Extracted data entries:
.....
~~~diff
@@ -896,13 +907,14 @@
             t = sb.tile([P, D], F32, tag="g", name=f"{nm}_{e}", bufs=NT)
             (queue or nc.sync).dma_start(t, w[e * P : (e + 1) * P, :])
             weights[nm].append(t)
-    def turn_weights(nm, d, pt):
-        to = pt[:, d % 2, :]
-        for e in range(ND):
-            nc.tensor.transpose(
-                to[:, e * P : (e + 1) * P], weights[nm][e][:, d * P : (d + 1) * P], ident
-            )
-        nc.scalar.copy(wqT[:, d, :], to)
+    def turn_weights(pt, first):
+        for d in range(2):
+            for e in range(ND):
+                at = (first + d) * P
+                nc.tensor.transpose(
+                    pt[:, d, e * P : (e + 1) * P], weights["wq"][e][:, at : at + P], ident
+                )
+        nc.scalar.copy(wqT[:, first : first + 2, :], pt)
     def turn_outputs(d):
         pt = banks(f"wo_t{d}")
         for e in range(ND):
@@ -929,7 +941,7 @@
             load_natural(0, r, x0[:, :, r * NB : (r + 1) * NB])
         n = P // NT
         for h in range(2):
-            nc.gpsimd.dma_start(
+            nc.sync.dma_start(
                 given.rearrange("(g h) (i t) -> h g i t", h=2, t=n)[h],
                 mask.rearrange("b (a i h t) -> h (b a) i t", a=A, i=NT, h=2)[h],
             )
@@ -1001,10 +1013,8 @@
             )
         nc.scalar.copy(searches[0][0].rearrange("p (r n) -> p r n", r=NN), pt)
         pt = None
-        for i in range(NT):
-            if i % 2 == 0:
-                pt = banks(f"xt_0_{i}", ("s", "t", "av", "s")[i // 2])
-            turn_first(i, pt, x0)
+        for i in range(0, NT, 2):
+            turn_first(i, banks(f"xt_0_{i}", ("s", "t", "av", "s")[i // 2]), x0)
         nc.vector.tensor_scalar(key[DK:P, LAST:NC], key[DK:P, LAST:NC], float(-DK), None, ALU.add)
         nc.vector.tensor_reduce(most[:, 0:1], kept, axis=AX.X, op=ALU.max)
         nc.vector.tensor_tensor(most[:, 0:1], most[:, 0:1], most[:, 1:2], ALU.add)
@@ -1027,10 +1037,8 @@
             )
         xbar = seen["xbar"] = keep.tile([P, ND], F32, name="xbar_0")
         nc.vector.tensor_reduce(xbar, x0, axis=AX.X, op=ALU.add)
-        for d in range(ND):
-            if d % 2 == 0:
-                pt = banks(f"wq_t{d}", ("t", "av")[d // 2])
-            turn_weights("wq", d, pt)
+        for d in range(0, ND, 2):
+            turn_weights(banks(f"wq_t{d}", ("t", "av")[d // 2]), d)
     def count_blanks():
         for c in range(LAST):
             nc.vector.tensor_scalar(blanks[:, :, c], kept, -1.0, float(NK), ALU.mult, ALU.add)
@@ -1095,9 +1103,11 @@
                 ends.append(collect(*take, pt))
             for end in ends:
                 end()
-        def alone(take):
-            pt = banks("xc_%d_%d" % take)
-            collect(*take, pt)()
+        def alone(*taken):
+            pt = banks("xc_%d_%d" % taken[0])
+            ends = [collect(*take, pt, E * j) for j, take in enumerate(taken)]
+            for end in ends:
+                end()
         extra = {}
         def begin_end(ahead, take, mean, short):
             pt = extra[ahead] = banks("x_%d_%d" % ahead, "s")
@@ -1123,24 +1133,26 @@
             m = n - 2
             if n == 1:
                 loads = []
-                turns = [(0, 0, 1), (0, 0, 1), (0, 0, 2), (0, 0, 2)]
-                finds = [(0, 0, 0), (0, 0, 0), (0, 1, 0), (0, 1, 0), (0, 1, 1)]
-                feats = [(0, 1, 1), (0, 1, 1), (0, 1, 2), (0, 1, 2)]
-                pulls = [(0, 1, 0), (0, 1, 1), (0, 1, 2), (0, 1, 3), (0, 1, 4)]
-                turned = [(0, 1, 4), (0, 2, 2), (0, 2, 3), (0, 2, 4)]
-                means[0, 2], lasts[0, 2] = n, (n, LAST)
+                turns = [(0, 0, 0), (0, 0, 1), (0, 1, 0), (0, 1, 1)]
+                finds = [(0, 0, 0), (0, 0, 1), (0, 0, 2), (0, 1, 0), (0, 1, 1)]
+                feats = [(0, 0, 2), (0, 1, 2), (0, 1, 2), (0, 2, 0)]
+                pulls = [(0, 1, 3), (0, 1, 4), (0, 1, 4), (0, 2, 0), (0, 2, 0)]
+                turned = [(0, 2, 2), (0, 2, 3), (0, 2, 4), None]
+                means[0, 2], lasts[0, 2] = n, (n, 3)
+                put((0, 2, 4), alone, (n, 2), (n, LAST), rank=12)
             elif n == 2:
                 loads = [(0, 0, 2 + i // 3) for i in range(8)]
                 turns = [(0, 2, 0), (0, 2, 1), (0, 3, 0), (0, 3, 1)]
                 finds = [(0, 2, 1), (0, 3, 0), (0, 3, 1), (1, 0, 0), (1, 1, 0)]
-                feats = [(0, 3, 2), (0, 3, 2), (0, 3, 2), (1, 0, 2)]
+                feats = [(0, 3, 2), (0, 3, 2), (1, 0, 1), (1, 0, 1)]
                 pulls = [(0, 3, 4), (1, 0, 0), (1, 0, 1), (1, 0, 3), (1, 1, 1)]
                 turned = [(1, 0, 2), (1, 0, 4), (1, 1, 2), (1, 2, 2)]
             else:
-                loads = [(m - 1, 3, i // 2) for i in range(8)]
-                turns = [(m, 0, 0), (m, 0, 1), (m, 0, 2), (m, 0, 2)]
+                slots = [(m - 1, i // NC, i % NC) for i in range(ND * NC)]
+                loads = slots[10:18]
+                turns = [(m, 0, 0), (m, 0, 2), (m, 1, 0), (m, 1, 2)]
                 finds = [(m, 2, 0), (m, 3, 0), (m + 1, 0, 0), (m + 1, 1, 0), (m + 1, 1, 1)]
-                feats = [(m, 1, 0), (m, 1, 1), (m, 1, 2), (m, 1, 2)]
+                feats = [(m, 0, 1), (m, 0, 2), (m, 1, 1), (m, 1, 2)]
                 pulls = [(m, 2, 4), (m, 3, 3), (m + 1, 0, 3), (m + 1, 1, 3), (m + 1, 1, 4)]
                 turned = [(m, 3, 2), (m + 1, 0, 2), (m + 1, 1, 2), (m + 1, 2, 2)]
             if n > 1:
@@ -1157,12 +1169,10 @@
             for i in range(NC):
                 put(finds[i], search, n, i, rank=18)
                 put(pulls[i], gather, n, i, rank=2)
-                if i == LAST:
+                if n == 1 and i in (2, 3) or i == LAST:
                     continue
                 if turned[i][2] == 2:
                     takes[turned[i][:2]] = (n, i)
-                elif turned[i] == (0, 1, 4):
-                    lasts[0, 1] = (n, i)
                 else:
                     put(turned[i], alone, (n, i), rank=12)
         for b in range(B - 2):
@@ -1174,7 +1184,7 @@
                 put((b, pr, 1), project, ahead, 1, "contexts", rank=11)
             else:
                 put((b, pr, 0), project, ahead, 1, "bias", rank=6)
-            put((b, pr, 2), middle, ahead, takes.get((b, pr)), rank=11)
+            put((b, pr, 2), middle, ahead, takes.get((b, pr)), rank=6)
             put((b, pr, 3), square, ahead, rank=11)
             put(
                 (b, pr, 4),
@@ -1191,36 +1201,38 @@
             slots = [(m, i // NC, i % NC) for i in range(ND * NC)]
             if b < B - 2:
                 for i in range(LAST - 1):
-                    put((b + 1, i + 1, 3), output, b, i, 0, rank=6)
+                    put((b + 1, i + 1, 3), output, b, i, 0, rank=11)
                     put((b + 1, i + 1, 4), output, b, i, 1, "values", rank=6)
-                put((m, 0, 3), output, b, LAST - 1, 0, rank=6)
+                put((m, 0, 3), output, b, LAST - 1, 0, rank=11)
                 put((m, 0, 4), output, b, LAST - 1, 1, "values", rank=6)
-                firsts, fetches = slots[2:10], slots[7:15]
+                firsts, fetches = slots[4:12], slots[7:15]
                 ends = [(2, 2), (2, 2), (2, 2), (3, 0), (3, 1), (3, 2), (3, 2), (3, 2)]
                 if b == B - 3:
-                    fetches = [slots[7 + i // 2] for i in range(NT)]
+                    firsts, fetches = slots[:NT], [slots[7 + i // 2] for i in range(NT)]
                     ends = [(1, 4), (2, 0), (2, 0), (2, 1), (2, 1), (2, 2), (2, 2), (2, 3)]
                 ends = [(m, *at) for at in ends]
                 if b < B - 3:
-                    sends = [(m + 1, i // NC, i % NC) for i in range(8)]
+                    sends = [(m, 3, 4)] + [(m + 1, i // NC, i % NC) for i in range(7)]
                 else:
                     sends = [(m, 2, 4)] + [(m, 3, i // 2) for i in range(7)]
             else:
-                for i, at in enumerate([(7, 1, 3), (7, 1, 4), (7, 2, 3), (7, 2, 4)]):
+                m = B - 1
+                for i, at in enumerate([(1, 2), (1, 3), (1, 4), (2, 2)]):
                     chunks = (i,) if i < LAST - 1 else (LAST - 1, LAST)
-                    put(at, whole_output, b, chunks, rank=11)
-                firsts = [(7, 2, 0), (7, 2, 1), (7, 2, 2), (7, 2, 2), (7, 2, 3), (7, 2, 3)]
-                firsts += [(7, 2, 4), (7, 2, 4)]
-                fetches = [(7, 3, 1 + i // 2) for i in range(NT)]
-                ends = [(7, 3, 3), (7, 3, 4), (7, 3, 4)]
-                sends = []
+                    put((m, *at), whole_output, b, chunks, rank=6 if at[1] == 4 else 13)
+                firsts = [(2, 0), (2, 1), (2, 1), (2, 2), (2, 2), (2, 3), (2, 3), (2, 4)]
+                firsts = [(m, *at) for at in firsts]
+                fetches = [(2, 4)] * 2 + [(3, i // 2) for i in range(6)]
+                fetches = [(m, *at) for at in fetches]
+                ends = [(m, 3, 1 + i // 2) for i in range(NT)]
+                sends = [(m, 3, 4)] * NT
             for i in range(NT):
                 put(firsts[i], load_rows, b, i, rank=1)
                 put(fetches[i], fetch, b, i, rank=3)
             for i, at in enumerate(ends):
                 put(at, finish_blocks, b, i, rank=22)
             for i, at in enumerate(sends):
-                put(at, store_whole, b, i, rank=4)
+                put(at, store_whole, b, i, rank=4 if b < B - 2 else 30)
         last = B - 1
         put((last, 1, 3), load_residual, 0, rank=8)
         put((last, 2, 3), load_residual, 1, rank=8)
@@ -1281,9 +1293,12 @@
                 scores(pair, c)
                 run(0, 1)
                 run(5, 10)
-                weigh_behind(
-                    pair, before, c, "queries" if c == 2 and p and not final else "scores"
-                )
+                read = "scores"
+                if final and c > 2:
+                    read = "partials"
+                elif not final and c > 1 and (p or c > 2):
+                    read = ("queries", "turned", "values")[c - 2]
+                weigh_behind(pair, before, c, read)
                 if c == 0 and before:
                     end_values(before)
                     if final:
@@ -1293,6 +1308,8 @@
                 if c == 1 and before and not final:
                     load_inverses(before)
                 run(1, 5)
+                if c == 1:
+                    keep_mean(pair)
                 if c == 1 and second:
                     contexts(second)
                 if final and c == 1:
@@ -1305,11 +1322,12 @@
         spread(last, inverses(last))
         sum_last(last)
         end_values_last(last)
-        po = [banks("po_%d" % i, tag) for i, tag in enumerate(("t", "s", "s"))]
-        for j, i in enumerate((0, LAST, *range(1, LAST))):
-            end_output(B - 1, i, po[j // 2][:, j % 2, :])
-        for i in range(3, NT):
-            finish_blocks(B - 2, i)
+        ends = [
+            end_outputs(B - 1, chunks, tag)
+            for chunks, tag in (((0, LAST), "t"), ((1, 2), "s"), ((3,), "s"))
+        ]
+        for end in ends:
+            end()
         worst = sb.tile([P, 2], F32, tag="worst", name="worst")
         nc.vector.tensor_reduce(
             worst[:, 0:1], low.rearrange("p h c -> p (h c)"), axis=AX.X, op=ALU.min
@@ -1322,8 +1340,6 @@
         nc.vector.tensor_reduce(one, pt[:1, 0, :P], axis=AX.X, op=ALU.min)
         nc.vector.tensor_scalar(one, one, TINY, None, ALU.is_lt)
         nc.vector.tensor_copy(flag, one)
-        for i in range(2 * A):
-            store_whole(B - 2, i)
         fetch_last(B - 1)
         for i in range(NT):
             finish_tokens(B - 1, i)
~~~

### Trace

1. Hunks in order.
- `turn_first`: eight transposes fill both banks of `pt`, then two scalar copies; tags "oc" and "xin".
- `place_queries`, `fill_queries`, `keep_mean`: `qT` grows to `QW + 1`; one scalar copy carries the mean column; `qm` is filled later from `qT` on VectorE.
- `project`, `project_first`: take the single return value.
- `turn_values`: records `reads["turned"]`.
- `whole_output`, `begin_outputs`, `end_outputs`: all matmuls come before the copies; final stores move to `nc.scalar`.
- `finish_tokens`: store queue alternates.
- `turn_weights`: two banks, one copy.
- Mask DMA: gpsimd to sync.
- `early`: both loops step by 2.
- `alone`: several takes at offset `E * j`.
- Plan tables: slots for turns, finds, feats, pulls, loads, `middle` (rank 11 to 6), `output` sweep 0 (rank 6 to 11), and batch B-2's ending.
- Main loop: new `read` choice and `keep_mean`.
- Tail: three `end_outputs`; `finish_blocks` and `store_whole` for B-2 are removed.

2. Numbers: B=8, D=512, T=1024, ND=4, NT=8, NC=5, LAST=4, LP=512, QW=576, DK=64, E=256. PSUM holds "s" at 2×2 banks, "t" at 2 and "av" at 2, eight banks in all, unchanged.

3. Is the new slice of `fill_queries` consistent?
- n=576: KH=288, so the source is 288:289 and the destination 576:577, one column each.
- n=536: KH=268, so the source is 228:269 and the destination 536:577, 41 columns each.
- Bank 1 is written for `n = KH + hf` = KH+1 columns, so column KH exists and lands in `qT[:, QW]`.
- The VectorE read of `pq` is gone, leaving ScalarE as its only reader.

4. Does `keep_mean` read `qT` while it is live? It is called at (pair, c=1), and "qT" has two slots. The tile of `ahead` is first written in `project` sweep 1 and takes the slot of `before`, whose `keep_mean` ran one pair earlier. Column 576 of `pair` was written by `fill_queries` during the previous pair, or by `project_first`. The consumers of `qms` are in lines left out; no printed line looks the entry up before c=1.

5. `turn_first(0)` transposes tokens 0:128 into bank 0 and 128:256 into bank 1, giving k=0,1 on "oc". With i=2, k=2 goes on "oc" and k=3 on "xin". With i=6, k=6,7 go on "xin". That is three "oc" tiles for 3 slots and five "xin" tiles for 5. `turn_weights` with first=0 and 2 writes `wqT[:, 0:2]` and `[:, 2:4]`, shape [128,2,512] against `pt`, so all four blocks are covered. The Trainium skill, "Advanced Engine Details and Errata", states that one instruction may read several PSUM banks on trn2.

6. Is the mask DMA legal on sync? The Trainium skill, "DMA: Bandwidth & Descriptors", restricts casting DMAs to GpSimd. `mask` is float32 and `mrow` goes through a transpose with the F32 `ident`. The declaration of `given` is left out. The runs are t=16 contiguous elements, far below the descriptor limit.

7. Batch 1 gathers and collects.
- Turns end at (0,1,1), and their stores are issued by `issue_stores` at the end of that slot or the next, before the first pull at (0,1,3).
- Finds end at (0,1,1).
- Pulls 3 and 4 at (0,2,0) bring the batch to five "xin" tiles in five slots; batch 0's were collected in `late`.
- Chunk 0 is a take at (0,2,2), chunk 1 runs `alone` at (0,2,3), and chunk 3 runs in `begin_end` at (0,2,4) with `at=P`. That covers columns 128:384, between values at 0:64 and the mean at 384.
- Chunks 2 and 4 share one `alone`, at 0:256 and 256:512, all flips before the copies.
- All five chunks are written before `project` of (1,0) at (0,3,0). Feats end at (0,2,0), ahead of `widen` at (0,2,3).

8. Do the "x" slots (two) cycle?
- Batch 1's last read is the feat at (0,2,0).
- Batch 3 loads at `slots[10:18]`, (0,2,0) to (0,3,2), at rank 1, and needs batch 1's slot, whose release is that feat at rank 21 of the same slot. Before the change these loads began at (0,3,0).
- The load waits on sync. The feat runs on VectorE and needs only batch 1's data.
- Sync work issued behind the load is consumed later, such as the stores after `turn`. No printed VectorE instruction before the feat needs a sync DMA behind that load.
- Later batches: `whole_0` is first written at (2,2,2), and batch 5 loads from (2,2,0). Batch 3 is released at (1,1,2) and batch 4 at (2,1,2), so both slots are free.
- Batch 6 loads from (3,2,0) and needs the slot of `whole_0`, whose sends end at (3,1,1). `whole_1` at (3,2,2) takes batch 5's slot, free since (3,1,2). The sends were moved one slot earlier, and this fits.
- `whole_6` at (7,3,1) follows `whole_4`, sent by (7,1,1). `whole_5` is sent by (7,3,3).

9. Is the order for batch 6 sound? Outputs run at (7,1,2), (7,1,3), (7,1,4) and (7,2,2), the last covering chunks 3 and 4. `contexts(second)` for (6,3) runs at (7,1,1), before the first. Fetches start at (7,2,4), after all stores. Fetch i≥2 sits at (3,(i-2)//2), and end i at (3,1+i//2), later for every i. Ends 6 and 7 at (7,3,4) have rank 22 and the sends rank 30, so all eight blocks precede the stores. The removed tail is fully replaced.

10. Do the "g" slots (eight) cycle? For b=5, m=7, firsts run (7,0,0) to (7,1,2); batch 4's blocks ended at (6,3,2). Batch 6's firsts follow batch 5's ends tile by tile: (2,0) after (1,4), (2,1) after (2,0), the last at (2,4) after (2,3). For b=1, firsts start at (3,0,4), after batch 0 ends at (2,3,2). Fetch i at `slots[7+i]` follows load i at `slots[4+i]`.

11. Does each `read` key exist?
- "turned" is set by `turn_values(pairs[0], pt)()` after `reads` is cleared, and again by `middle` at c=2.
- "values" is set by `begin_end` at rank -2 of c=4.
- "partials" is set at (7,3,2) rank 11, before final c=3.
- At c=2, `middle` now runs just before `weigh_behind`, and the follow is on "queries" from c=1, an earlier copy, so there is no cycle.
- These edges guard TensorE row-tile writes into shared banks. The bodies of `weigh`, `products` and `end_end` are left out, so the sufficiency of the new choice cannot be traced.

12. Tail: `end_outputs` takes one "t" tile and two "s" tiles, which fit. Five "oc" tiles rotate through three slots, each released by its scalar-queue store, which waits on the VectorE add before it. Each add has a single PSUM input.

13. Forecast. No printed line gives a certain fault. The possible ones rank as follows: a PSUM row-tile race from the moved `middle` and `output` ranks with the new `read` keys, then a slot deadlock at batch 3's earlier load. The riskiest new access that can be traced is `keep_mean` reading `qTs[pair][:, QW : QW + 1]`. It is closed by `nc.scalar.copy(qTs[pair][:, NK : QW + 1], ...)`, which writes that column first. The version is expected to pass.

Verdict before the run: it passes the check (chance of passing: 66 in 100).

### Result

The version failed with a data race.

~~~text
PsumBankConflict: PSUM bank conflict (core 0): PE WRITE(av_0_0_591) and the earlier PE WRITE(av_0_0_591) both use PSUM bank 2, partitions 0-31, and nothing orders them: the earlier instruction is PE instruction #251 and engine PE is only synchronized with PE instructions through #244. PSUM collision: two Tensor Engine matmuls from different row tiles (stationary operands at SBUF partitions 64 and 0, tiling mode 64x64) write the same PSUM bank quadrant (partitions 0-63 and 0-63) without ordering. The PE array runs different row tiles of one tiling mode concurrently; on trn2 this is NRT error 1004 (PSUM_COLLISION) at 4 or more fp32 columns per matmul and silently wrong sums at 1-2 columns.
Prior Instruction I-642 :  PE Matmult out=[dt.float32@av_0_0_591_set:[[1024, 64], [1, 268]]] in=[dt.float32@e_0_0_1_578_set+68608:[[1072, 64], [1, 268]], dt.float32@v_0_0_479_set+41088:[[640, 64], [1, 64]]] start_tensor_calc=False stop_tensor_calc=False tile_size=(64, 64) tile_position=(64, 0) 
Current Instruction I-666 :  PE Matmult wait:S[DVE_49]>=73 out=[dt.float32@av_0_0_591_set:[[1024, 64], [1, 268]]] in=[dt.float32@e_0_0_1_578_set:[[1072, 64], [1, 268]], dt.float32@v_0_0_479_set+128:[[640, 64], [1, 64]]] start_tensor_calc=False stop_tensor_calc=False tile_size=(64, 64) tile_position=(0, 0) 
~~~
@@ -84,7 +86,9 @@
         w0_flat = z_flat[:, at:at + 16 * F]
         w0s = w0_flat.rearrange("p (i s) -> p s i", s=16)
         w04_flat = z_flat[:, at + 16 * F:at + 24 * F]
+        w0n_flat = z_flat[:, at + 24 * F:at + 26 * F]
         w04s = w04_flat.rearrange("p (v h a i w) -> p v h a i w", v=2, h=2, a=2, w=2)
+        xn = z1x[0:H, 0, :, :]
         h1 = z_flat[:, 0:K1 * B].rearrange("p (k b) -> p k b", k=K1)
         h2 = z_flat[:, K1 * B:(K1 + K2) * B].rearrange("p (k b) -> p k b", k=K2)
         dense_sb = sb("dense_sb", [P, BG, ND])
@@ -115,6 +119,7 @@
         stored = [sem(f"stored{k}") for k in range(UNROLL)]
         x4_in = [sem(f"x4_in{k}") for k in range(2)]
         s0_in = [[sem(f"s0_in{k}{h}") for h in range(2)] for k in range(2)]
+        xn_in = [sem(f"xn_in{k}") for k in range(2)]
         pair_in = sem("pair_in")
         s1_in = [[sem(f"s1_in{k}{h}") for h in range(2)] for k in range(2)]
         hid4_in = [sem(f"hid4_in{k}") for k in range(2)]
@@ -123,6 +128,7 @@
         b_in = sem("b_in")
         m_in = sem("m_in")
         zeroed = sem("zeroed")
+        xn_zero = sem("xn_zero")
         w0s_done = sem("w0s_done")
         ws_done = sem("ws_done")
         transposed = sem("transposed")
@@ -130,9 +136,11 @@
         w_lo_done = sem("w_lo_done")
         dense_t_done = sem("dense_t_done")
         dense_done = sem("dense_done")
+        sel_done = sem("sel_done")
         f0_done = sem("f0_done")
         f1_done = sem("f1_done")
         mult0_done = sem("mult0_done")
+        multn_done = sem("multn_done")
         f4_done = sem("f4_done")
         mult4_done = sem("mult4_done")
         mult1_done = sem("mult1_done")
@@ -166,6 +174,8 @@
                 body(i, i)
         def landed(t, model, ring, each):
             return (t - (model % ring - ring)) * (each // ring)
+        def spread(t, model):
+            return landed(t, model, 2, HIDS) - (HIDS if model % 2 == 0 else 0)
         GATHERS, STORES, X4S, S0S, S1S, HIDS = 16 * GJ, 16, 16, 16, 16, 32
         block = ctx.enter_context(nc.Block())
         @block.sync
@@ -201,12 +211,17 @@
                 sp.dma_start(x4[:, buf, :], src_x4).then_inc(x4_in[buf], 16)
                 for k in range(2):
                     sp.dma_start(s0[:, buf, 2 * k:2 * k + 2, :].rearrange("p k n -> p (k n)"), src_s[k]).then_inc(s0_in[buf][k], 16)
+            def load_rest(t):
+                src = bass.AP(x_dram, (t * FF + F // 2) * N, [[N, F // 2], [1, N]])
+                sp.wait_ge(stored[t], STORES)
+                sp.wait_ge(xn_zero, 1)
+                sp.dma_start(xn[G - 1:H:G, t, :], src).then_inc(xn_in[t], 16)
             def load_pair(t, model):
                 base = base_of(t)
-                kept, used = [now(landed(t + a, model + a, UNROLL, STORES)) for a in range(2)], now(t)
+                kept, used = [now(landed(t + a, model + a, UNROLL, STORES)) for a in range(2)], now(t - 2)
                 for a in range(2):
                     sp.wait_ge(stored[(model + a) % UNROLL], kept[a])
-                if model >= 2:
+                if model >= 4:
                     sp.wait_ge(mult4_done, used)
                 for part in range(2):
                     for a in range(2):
.....
▸ **Directions for this task**
Look above for the line holding "Verdict before the" and the line holding "Current Instruction I-666". Retype both, and every line between them, word for word and nothing else.

▸ **Task solution**
Verdict before the run: it passes the check (chance of passing: 66 in 100).

### Result

The version failed with a data race.

~~~text
PsumBankConflict: PSUM bank conflict (core 0): PE WRITE(av_0_0_591) and the earlier PE WRITE(av_0_0_591) both use PSUM bank 2, partitions 0-31, and nothing orders them: the earlier instruction is PE instruction #251 and engine PE is only synchronized with PE instructions through #244. PSUM collision: two Tensor Engine matmuls from different row tiles (stationary operands at SBUF partitions 64 and 0, tiling mode 64x64) write the same PSUM bank quadrant (partitions 0-63 and 0-63) without ordering. The PE array runs different row tiles of one tiling mode concurrently; on trn2 this is NRT error 1004 (PSUM_COLLISION) at 4 or more fp32 columns per matmul and silently wrong sums at 1-2 columns.
Prior Instruction I-642 :  PE Matmult out=[dt.float32@av_0_0_591_set:[[1024, 64], [1, 268]]] in=[dt.float32@e_0_0_1_578_set+68608:[[1072, 64], [1, 268]], dt.float32@v_0_0_479_set+41088:[[640, 64], [1, 64]]] start_tensor_calc=False stop_tensor_calc=False tile_size=(64, 64) tile_position=(64, 0) 
Current Instruction I-666 :  PE Matmult wait:S[DVE_49]>=73 out=[dt.float32@av_0_0_591_set:[[1024, 64], [1, 268]]] in=[dt.float32@e_0_0_1_578_set:[[1072, 64], [1, 268]], dt.float32@v_0_0_479_set+128:[[640, 64], [1, 64]]] start_tensor_calc=False stop_tensor_calc=False tile_size=(64, 64) tile_position=(0, 0) 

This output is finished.